* **TO DO**: Copy out all of the data below with no alterations.

* **DATA PROVIDED**:
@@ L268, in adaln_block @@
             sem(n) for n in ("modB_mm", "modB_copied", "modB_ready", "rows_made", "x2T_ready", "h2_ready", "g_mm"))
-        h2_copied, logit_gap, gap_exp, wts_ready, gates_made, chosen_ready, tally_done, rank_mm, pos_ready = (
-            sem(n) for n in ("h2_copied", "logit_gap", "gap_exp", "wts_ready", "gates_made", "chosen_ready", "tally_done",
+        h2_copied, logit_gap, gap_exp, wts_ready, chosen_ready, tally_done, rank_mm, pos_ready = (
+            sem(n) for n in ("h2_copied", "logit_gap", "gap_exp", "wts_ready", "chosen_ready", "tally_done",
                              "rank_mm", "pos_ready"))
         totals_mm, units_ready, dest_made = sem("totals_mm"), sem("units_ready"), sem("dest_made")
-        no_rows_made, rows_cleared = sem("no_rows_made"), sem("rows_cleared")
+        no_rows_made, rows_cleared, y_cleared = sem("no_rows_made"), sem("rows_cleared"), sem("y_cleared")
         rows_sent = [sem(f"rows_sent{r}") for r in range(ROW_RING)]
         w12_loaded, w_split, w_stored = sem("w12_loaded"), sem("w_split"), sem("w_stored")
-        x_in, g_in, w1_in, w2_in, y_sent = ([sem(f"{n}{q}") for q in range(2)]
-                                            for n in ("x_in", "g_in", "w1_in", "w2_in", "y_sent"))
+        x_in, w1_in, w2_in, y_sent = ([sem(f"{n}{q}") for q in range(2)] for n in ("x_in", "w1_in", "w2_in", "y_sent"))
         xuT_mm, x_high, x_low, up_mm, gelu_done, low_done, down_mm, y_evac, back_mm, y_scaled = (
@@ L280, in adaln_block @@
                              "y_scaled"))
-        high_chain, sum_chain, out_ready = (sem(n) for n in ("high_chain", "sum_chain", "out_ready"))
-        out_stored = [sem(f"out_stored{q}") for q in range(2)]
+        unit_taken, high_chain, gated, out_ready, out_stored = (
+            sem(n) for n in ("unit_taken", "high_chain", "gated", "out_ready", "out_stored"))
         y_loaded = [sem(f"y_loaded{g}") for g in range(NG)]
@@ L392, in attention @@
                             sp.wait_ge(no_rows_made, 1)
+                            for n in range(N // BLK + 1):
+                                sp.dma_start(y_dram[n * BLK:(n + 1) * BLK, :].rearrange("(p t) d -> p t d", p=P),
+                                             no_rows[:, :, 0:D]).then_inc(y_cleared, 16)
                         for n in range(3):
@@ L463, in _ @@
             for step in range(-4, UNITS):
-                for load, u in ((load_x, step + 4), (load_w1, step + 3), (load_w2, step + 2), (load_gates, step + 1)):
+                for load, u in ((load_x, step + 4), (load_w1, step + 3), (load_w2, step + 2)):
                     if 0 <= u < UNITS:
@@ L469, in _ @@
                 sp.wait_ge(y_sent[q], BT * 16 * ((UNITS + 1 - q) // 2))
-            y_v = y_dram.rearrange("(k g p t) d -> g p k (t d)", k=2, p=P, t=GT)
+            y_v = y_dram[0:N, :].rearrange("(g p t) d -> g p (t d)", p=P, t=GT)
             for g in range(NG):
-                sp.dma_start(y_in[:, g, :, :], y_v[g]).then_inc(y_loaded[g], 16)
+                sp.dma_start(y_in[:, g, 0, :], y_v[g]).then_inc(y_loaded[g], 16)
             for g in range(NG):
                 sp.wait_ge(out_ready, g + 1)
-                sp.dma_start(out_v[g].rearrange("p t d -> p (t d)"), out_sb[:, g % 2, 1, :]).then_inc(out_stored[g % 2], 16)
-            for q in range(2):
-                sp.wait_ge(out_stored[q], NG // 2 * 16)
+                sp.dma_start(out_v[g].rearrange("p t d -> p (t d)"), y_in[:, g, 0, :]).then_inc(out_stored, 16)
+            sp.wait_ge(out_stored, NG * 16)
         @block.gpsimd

* **SOLUTION TO THIS TASK**:
@@ L268, in adaln_block @@
             sem(n) for n in ("modB_mm", "modB_copied", "modB_ready", "rows_made", "x2T_ready", "h2_ready", "g_mm"))
-        h2_copied, logit_gap, gap_exp, wts_ready, gates_made, chosen_ready, tally_done, rank_mm, pos_ready = (
-            sem(n) for n in ("h2_copied", "logit_gap", "gap_exp", "wts_ready", "gates_made", "chosen_ready", "tally_done",
+        h2_copied, logit_gap, gap_exp, wts_ready, chosen_ready, tally_done, rank_mm, pos_ready = (
+            sem(n) for n in ("h2_copied", "logit_gap", "gap_exp", "wts_ready", "chosen_ready", "tally_done",
                              "rank_mm", "pos_ready"))
         totals_mm, units_ready, dest_made = sem("totals_mm"), sem("units_ready"), sem("dest_made")
-        no_rows_made, rows_cleared = sem("no_rows_made"), sem("rows_cleared")
+        no_rows_made, rows_cleared, y_cleared = sem("no_rows_made"), sem("rows_cleared"), sem("y_cleared")
         rows_sent = [sem(f"rows_sent{r}") for r in range(ROW_RING)]
         w12_loaded, w_split, w_stored = sem("w12_loaded"), sem("w_split"), sem("w_stored")
-        x_in, g_in, w1_in, w2_in, y_sent = ([sem(f"{n}{q}") for q in range(2)]
-                                            for n in ("x_in", "g_in", "w1_in", "w2_in", "y_sent"))
+        x_in, w1_in, w2_in, y_sent = ([sem(f"{n}{q}") for q in range(2)] for n in ("x_in", "w1_in", "w2_in", "y_sent"))
         xuT_mm, x_high, x_low, up_mm, gelu_done, low_done, down_mm, y_evac, back_mm, y_scaled = (
@@ L280, in adaln_block @@
                              "y_scaled"))
-        high_chain, sum_chain, out_ready = (sem(n) for n in ("high_chain", "sum_chain", "out_ready"))
-        out_stored = [sem(f"out_stored{q}") for q in range(2)]
+        unit_taken, high_chain, gated, out_ready, out_stored = (
+            sem(n) for n in ("unit_taken", "high_chain", "gated", "out_ready", "out_stored"))
         y_loaded = [sem(f"y_loaded{g}") for g in range(NG)]
@@ L392, in attention @@
                             sp.wait_ge(no_rows_made, 1)
+                            for n in range(N // BLK + 1):
+                                sp.dma_start(y_dram[n * BLK:(n + 1) * BLK, :].rearrange("(p t) d -> p t d", p=P),
+                                             no_rows[:, :, 0:D]).then_inc(y_cleared, 16)
                         for n in range(3):
@@ L463, in _ @@
             for step in range(-4, UNITS):
-                for load, u in ((load_x, step + 4), (load_w1, step + 3), (load_w2, step + 2), (load_gates, step + 1)):
+                for load, u in ((load_x, step + 4), (load_w1, step + 3), (load_w2, step + 2)):
                     if 0 <= u < UNITS:
@@ L469, in _ @@
                 sp.wait_ge(y_sent[q], BT * 16 * ((UNITS + 1 - q) // 2))
-            y_v = y_dram.rearrange("(k g p t) d -> g p k (t d)", k=2, p=P, t=GT)
+            y_v = y_dram[0:N, :].rearrange("(g p t) d -> g p (t d)", p=P, t=GT)
             for g in range(NG):
-                sp.dma_start(y_in[:, g, :, :], y_v[g]).then_inc(y_loaded[g], 16)
+                sp.dma_start(y_in[:, g, 0, :], y_v[g]).then_inc(y_loaded[g], 16)
             for g in range(NG):
                 sp.wait_ge(out_ready, g + 1)
-                sp.dma_start(out_v[g].rearrange("p t d -> p (t d)"), out_sb[:, g % 2, 1, :]).then_inc(out_stored[g % 2], 16)
-            for q in range(2):
-                sp.wait_ge(out_stored[q], NG // 2 * 16)
+                sp.dma_start(out_v[g].rearrange("p t d -> p (t d)"), y_in[:, g, 0, :]).then_inc(out_stored, 16)
+            sp.wait_ge(out_stored, NG * 16)
         @block.gpsimd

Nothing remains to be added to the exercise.